Records for the task:
━━━━━━━━━━
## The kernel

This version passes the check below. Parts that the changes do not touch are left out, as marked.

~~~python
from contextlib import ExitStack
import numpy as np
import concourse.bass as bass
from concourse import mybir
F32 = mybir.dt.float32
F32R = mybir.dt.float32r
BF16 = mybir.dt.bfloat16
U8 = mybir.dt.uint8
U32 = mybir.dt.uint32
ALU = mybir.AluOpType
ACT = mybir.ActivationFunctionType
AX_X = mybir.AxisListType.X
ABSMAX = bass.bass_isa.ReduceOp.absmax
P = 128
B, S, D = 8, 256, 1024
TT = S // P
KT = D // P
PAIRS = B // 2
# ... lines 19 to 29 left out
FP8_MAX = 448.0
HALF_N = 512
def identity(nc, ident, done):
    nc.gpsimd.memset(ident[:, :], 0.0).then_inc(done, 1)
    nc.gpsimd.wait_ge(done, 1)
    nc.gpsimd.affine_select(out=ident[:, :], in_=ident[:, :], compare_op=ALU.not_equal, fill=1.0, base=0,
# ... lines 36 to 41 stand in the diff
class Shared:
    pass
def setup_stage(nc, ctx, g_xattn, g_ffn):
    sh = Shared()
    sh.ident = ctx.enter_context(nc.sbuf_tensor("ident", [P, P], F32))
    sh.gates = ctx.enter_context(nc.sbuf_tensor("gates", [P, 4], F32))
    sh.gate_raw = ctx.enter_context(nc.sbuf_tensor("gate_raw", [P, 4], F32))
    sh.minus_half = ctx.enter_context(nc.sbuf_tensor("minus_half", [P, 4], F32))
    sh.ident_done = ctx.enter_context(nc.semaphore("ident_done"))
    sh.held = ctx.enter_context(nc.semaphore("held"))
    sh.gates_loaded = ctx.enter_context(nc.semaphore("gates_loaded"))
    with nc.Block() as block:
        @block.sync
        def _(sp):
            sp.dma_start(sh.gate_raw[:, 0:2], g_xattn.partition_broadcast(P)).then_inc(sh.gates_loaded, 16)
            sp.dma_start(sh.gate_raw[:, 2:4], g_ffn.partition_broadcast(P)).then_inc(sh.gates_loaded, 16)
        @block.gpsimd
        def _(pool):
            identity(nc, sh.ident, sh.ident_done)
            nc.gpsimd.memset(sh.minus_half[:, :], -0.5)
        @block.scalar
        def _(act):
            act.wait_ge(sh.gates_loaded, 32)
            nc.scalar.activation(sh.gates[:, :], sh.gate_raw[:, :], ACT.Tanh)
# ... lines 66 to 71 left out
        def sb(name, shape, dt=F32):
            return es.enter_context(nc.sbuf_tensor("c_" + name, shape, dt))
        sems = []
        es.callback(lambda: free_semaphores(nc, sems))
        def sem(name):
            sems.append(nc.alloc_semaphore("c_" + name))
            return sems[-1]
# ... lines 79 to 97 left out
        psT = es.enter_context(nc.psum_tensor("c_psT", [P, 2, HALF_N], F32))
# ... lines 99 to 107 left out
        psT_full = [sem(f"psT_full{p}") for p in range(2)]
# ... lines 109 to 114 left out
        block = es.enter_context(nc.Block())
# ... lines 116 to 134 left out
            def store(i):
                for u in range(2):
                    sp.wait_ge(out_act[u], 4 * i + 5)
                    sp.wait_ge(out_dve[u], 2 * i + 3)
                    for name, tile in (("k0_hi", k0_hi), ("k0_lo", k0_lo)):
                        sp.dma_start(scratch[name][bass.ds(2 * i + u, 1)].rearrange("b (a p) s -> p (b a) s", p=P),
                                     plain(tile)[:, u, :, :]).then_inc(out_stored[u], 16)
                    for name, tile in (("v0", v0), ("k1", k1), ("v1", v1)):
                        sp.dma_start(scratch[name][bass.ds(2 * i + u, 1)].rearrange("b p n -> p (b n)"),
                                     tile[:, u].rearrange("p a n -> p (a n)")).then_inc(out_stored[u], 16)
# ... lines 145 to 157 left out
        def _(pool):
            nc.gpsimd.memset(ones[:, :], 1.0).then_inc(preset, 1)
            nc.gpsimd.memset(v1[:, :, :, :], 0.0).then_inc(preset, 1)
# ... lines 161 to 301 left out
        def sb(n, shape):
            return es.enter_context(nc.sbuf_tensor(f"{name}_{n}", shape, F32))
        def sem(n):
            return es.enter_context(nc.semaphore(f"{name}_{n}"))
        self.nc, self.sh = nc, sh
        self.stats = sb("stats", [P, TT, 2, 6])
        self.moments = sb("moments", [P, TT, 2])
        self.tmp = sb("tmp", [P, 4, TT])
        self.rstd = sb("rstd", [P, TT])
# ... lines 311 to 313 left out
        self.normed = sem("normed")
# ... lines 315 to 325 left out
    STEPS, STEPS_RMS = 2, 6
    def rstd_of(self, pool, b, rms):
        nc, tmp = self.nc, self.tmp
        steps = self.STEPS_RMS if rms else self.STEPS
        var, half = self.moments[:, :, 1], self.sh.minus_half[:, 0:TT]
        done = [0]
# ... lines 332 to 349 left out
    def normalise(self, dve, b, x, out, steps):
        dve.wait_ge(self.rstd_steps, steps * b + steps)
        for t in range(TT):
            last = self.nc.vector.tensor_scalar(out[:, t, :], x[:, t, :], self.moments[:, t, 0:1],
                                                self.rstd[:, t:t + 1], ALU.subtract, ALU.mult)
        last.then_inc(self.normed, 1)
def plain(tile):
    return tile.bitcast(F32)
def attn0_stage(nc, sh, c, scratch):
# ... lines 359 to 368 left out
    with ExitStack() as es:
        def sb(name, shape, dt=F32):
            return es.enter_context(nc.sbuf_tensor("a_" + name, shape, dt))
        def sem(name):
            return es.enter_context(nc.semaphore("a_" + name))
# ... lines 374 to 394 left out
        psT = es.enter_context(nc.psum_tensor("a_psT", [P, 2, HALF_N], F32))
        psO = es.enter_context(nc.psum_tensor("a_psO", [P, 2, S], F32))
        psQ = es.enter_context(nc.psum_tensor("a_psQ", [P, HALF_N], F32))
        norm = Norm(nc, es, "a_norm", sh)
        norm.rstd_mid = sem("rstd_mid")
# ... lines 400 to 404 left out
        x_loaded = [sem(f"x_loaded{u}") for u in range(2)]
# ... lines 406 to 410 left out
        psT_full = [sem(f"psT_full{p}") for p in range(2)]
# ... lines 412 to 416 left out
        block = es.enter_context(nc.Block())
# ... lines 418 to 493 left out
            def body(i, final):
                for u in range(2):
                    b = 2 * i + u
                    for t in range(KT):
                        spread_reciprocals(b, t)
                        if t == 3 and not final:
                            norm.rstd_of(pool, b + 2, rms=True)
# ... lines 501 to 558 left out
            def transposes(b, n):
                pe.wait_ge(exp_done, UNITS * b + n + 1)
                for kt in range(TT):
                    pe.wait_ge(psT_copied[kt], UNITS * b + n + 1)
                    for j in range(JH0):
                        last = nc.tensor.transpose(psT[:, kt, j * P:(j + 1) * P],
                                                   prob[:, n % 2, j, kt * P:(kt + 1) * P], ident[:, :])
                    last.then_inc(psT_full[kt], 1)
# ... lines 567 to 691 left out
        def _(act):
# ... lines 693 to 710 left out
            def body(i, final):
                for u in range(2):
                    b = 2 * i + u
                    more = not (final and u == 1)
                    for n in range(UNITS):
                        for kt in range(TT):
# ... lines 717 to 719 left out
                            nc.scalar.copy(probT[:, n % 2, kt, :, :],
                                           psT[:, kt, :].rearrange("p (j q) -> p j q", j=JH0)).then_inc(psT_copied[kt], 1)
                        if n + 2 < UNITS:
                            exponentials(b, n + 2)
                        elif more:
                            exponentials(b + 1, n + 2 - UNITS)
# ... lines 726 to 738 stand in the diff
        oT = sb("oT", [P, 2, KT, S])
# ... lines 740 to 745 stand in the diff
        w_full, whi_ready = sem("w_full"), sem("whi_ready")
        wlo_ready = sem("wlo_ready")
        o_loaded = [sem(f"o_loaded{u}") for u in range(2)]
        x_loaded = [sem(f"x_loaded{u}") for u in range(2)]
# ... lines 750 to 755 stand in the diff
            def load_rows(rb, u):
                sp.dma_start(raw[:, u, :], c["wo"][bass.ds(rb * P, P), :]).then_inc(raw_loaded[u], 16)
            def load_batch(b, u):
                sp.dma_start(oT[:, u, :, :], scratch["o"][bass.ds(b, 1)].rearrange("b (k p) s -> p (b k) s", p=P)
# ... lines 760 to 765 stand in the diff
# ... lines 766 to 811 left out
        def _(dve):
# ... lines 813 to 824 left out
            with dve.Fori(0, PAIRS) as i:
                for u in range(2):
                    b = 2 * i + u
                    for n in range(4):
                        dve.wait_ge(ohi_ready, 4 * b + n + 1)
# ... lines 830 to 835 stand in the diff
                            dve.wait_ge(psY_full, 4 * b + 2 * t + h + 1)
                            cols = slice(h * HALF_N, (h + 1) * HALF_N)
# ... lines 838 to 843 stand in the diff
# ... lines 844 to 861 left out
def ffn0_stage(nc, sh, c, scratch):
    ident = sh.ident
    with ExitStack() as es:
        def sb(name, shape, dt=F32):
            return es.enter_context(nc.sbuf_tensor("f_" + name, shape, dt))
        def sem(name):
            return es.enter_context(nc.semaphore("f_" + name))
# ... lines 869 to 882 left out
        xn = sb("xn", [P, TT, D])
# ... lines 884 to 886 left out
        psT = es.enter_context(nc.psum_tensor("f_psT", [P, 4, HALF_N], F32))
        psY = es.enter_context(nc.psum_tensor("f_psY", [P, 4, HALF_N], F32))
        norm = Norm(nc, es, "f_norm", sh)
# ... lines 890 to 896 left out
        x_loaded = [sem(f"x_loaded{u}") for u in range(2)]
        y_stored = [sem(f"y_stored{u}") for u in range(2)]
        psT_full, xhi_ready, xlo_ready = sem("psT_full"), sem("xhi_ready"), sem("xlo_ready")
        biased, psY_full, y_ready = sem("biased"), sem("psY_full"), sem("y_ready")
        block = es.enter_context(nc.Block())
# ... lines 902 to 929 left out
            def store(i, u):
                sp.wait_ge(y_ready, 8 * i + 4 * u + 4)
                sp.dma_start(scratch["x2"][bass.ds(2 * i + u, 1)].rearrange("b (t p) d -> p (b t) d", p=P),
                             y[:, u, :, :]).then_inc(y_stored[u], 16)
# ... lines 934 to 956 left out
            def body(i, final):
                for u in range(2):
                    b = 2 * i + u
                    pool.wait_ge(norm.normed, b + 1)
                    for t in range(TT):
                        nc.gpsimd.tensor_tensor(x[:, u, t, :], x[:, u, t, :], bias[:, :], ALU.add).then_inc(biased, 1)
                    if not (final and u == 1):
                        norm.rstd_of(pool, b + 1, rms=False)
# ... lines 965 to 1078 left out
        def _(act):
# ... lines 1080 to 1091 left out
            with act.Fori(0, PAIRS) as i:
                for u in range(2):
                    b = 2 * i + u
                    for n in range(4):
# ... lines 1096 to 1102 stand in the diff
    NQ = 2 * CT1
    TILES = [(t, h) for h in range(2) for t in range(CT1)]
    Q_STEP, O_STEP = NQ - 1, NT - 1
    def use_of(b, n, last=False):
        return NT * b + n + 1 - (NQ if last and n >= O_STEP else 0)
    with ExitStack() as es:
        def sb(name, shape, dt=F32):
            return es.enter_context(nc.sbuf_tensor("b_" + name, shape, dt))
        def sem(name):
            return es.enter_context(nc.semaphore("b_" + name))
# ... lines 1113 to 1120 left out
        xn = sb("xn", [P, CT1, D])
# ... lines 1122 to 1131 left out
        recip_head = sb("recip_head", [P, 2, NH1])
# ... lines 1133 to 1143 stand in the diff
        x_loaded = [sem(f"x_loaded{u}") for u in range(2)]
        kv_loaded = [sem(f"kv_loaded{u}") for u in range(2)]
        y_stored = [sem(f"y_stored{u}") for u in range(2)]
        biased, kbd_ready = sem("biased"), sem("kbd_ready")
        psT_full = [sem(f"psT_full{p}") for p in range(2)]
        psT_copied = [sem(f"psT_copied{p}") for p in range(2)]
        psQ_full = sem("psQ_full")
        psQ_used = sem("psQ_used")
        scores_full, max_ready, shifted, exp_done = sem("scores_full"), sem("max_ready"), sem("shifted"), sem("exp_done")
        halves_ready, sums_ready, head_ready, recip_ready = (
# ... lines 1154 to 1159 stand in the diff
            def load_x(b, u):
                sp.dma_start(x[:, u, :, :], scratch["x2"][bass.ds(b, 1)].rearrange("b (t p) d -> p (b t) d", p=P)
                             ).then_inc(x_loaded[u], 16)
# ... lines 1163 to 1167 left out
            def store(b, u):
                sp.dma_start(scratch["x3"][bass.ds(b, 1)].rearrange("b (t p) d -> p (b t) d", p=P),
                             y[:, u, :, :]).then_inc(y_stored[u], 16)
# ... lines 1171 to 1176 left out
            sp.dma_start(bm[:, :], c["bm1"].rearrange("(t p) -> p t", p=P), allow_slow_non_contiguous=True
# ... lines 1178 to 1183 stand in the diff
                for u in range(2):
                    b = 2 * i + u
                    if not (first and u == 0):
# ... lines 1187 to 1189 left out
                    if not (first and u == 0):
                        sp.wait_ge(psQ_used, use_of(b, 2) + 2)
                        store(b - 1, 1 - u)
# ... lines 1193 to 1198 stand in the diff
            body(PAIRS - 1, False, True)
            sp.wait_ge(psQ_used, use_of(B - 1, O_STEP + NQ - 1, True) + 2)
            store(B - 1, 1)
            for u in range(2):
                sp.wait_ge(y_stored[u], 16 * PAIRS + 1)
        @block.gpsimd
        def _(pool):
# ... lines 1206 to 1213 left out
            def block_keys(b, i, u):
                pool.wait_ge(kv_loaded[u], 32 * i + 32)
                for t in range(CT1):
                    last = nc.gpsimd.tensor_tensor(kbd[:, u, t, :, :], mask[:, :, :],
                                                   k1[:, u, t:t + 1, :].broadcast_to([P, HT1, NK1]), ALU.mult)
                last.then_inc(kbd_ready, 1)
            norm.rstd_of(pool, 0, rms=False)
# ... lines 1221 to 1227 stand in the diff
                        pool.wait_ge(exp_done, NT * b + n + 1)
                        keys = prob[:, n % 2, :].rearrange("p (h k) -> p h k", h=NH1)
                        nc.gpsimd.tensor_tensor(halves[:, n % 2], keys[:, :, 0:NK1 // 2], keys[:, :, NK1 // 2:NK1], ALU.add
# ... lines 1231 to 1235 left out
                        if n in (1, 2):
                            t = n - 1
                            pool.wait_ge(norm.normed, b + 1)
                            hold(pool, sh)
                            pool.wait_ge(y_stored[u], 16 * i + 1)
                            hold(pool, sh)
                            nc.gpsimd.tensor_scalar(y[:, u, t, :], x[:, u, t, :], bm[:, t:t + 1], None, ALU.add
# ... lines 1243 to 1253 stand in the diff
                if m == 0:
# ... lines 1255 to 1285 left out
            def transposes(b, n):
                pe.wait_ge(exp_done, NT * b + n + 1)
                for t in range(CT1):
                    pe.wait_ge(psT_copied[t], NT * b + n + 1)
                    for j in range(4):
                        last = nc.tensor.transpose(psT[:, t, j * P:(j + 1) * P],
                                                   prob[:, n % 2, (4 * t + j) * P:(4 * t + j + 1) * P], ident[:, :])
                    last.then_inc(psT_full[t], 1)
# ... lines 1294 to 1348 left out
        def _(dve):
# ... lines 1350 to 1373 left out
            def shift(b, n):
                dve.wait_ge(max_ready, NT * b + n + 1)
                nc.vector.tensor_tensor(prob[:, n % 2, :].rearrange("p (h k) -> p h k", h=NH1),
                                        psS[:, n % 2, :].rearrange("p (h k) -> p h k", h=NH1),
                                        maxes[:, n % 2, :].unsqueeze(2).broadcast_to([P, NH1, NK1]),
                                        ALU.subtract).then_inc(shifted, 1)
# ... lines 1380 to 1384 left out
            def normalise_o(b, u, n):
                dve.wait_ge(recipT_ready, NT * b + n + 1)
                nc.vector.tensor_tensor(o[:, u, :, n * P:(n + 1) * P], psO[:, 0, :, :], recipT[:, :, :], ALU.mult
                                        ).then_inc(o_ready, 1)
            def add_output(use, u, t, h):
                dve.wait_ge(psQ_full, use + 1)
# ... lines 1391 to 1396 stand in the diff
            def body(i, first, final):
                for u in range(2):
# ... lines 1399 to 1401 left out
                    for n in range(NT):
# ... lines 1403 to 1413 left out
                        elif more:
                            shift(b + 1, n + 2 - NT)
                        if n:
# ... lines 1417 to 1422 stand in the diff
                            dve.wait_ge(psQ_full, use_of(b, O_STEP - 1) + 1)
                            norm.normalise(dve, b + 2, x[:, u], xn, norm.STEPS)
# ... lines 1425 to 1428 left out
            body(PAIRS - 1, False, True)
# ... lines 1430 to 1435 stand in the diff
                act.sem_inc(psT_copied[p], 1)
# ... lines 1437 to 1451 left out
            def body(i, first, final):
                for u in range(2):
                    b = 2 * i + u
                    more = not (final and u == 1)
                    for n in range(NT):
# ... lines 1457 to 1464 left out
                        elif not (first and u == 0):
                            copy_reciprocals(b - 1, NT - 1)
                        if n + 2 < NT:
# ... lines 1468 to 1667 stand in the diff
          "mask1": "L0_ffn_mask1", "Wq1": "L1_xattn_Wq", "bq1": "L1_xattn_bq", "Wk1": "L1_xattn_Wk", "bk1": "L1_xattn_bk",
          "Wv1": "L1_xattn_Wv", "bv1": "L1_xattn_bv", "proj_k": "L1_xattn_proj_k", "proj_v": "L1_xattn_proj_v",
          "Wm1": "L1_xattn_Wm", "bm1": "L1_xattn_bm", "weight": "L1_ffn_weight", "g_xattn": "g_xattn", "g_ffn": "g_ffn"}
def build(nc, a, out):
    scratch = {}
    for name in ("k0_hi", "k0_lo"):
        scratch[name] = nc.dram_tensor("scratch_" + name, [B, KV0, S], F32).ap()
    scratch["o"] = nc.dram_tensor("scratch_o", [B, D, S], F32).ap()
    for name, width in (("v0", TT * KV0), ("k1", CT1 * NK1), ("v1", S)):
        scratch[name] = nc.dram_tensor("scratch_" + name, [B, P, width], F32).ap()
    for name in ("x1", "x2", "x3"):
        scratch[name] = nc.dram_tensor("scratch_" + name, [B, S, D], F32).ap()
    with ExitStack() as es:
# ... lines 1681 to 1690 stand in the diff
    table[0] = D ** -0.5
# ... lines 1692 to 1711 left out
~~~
━━━━━━━━━━
Work to complete:
Ending with the line containing "BF16 = mybir.dt.bfloat16", please print exactly the lines of the material above from its first line onward, and nothing else.

Exercise response:
## The kernel

This version passes the check below. Parts that the changes do not touch are left out, as marked.

~~~python
from contextlib import ExitStack
import numpy as np
import concourse.bass as bass
from concourse import mybir
F32 = mybir.dt.float32
F32R = mybir.dt.float32r
BF16 = mybir.dt.bfloat16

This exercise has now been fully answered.